Нет точных сведений об оценке И.В. Сталиным пьесы М.А. Булгакова «Батум» — о раннем периоде деятельности Сталина в Закавказье. Известен факт: когда артисты МХАТа поехали перед генеральной репетицией в Батуми, чтобы познакомиться с историческими местами, живыми участниками этих событий, в дороге они получили телеграмму — возвращаться в Москву. Народный артист СССР Марк Исаакович Прудкин рассказывал: у Сталина возражений против пьесы как таковой не было. Однако он считал, что спектакль играть преждевременно. Силы артистов надо поберечь и занять их репертуарными постановками.
Что касается пьесы «Кабала святош» (Мольер) Булгакова,
Человек музыки
Расскажу об одной примечательной беседе с обаятельным человеком — великим тенором Иваном Семеновичем Козловским.
Говоря о Сталине, Иван Семенович делал неподражаемый жест — как бы двумя пальцами разглаживал усы. «Нравственное воздействие Сталина необычно. Сказать «любил музыку» — не сказать ничего. Понимал музыку! Человек музыки, знаю, что такое понимать музыку. Мое счастье, что рано понял, какой дар дал бог — голос. — Он сказал это слово с какой-то особой, присущей только ему интонацией. — Я отвергал минутные жизненные соблазны. Мне известно, какая про меня ходила недобрая, ранящая сердце молва: Козловский капризен — то воздух холоден для его голоса, то зал не такой, то голос пропал. Терпел. Голос сохранил, сознательно, несмотря ни на что, берег его. Поэтому и мог в 87 лет петь моего любимого Ленского. И молодым это бывает не под силу!

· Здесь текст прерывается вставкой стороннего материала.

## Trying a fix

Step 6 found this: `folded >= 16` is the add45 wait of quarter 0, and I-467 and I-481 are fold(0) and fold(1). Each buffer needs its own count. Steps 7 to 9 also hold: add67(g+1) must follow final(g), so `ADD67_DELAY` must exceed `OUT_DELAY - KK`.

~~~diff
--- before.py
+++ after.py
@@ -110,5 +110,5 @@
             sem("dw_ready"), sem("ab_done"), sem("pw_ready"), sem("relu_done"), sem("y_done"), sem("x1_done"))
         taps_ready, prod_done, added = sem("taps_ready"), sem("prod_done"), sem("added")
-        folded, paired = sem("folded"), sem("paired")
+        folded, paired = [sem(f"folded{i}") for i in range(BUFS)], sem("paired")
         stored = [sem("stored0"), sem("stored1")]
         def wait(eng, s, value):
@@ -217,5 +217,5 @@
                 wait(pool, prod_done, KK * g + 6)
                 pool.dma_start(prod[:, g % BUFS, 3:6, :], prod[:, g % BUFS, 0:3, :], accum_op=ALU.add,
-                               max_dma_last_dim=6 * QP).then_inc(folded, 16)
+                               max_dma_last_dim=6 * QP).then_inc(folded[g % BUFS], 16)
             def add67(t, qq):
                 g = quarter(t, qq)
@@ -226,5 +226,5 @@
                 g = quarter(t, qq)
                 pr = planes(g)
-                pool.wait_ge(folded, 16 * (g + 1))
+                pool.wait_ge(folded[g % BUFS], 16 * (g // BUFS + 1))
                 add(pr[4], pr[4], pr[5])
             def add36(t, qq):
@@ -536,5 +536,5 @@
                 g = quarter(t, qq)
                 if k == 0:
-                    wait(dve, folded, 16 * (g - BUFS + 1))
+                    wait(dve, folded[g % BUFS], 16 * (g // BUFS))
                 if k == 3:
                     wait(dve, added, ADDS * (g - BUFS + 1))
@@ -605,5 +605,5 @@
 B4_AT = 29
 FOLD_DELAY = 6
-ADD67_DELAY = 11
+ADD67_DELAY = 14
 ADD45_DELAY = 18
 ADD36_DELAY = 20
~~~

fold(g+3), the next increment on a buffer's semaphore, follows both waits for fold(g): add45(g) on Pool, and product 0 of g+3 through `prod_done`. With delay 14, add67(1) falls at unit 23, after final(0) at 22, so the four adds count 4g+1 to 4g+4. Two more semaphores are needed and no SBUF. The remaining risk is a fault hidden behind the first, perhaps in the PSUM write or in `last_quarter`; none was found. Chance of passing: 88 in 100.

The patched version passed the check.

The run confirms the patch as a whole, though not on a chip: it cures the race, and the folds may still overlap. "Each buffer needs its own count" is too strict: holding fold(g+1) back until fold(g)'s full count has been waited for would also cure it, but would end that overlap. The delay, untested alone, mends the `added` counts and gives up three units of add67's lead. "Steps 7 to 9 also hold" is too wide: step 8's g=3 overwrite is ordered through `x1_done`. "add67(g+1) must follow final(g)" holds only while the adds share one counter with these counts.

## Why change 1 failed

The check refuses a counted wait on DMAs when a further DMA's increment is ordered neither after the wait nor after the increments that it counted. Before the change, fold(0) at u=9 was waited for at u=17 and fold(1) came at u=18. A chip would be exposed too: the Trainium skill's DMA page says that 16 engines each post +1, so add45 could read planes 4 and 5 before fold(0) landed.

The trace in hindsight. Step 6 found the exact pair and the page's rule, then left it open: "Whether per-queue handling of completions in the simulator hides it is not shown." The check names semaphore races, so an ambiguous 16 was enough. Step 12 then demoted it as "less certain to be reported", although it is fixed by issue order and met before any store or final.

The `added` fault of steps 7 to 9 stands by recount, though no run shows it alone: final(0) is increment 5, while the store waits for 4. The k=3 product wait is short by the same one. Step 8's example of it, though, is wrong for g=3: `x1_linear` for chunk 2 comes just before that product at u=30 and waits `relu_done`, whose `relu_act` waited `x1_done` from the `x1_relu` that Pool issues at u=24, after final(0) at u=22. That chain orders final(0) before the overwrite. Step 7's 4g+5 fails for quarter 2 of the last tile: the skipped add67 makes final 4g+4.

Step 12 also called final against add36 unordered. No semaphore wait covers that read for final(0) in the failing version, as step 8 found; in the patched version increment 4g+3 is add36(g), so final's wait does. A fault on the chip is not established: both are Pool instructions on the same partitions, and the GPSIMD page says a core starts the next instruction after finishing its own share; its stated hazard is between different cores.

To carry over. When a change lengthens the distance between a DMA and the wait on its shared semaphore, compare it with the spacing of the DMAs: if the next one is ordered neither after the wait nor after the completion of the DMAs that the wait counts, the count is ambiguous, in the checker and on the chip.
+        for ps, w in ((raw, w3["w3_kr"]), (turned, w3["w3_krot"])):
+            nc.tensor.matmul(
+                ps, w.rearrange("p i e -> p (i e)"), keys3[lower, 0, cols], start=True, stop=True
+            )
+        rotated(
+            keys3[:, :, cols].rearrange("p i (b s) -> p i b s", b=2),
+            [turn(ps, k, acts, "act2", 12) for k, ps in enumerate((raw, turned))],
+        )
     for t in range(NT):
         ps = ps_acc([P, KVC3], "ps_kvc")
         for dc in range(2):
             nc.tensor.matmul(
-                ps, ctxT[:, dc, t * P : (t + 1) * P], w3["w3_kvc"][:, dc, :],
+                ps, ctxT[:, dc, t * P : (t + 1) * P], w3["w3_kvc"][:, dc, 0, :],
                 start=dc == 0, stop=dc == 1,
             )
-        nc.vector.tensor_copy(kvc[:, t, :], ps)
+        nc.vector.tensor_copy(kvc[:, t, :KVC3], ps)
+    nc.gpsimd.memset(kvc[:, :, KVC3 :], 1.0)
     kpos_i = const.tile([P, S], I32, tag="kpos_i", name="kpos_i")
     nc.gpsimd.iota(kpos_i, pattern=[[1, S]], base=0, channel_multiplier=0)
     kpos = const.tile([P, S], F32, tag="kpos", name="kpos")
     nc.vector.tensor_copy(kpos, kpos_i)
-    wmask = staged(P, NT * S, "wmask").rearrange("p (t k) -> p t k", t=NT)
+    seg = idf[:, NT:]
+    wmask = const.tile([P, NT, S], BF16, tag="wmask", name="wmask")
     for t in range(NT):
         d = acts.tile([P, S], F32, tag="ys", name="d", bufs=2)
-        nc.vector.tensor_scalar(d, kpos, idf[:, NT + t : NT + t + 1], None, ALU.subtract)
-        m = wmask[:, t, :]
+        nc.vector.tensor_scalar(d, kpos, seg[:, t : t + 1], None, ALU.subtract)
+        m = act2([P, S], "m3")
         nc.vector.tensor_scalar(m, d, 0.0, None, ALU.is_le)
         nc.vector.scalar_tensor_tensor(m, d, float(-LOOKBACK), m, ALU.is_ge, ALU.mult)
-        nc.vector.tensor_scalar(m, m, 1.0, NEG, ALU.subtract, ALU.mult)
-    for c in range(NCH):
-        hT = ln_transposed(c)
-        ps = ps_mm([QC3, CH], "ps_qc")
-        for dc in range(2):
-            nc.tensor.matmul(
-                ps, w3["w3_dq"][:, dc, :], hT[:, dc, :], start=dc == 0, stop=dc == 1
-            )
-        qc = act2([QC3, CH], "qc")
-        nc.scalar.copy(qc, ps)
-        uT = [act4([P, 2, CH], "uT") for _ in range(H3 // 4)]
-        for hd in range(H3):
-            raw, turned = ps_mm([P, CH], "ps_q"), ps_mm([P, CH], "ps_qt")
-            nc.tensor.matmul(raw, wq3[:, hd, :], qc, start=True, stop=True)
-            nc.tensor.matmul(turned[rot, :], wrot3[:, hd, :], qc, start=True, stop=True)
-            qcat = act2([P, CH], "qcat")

— Меня, — говорил Иван Семенович, — жизнь свела с замечательными профессиональными революционерами, кристальными партийцами, учеными. С вами я познакомился у Глеба Максимилиановича Кржижановского. Кржижановский, Керженцев, Луначарский, Чичерин. Это люди одной идеи. Сталин из такой когорты. Я артист, моя жизнь — музыка. Сталин понимал музыку. Сталин жил в политике, в политике мирового масштаба».
Костюм
Иван Семенович Козловский говорил: когда он закончил петь, ему передали, что с ним хочет встретиться товарищ Сталин.
Сталин поздоровался. А потрогав пиджак, полувопросом сказал:
— На правительственный прием можно было построже одеться.
Козловский ответил:
— У меня это единственный костюм.
— Как? — удивился Сталин. — Солист Большого театра, восхитительный тенор, достоин лучшего костюма.

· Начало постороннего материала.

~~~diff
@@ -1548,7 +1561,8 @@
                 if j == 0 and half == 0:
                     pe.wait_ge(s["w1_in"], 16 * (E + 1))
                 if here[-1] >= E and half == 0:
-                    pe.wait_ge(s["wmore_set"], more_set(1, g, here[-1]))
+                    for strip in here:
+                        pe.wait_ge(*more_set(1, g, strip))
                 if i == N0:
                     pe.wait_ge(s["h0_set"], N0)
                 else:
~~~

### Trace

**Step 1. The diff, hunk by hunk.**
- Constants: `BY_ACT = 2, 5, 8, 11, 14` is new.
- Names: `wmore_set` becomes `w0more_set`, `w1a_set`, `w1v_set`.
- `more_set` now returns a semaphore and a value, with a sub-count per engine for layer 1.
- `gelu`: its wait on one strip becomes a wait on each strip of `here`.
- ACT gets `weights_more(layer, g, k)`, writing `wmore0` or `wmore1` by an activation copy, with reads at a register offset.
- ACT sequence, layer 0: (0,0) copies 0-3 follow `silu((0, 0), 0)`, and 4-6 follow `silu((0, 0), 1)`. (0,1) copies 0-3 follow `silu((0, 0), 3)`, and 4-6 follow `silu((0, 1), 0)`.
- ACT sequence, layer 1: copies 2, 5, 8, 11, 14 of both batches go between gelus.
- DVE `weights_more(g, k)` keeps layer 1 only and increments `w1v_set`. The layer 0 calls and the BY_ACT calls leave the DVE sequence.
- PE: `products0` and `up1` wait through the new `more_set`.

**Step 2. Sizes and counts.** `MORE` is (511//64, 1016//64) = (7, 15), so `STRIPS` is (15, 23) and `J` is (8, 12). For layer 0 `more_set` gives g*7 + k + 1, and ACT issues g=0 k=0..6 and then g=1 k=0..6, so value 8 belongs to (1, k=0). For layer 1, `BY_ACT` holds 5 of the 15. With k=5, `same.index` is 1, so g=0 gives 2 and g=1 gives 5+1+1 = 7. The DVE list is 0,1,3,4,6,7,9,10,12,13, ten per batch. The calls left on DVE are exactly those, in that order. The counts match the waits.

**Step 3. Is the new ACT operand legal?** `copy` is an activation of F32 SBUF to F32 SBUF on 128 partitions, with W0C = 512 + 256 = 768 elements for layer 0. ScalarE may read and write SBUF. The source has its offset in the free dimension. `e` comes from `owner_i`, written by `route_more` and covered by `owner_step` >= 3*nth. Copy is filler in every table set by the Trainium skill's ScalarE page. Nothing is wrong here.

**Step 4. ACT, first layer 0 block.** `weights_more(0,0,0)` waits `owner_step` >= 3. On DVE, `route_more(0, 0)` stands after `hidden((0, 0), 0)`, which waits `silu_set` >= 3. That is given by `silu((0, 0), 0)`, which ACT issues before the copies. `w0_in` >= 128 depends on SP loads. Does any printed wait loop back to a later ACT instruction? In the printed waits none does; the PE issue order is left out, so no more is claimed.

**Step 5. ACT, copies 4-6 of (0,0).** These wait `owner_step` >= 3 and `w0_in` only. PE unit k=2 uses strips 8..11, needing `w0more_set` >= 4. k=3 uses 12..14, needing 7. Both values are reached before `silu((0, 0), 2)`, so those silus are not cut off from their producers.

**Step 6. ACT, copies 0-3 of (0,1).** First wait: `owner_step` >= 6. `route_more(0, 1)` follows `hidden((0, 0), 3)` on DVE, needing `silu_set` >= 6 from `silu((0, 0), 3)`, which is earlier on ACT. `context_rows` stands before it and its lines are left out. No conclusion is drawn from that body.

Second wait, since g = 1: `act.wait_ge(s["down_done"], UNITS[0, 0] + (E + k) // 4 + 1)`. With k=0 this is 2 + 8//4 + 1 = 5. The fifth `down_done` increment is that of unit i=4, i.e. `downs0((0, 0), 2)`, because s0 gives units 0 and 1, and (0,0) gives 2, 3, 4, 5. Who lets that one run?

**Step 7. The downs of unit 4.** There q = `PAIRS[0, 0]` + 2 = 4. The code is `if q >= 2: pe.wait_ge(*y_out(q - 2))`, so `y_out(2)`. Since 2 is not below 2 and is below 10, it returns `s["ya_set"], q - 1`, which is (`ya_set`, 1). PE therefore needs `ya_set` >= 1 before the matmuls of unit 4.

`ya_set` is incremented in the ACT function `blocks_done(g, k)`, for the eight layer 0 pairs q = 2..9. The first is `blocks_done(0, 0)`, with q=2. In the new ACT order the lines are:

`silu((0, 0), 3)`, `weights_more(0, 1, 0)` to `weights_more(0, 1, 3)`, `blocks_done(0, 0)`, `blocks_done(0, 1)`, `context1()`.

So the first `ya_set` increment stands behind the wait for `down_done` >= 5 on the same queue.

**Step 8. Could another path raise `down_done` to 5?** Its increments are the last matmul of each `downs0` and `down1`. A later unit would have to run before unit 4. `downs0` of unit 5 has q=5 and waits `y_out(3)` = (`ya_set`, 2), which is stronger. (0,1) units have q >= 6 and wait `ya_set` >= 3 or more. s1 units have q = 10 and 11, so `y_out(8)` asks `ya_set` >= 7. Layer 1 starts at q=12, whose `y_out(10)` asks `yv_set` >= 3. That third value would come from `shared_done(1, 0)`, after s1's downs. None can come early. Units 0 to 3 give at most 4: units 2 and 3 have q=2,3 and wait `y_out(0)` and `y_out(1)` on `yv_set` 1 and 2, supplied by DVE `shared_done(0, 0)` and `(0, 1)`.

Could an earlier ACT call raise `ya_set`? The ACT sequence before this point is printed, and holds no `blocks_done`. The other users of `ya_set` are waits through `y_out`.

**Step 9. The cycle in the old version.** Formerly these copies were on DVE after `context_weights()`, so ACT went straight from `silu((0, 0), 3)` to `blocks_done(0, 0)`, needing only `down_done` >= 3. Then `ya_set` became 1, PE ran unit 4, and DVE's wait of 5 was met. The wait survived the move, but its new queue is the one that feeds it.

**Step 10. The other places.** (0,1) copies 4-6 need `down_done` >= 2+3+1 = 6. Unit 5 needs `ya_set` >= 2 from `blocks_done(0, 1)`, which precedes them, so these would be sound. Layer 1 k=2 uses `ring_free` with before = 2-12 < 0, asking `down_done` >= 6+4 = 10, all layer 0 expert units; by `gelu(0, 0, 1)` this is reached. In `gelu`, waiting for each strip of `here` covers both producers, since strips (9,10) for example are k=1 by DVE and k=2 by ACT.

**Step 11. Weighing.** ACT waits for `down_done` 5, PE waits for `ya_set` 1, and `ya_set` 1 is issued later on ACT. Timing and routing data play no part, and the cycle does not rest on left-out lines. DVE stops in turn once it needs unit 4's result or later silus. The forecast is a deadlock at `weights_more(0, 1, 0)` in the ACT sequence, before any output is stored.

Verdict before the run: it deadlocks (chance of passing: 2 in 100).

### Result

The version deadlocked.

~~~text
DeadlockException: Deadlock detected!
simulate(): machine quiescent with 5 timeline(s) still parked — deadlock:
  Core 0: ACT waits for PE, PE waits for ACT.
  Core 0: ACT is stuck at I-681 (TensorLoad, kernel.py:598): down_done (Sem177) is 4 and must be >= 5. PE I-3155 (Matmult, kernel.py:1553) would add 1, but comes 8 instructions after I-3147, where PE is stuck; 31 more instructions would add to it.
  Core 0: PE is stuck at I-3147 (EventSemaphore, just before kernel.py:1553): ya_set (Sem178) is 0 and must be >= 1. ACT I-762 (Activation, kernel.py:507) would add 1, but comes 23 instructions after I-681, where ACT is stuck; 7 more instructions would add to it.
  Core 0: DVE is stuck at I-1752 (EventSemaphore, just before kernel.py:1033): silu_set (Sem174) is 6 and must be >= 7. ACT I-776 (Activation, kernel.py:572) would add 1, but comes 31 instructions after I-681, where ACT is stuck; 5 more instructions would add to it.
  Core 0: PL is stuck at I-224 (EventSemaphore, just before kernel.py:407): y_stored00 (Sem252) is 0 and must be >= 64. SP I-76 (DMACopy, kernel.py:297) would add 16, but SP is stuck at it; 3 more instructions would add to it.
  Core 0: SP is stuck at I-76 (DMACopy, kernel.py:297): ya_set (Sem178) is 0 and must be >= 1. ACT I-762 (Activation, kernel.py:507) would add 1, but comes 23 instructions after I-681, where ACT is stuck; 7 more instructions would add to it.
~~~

«Мне пошили несколько костюмов», — заключил Иван Семенович.
Козловский вспоминал, что беседы с Иосифом Виссарионовичем Сталиным оставляли в его душе неизгладимый след. «Мне, оперному певцу, — признавался он, — эти беседы помогли в народной музыкальной драме Мусоргского «Борис Годунов» глубже передать певческими средствами образ Юродивого как тяжкое обвинение самодержцу и горестные думы «русского люда, голодного люда» в тяжкую годину испытаний. Думаю, не я один, а и Михайлов, и Барсова и другие певцы с полным основанием могли бы называть Сталина своим сорежиссером. Он понимал музыку, а о проникновении в историю — и речи быть не может: такой глубины суждения я не встречал и у признанных историков».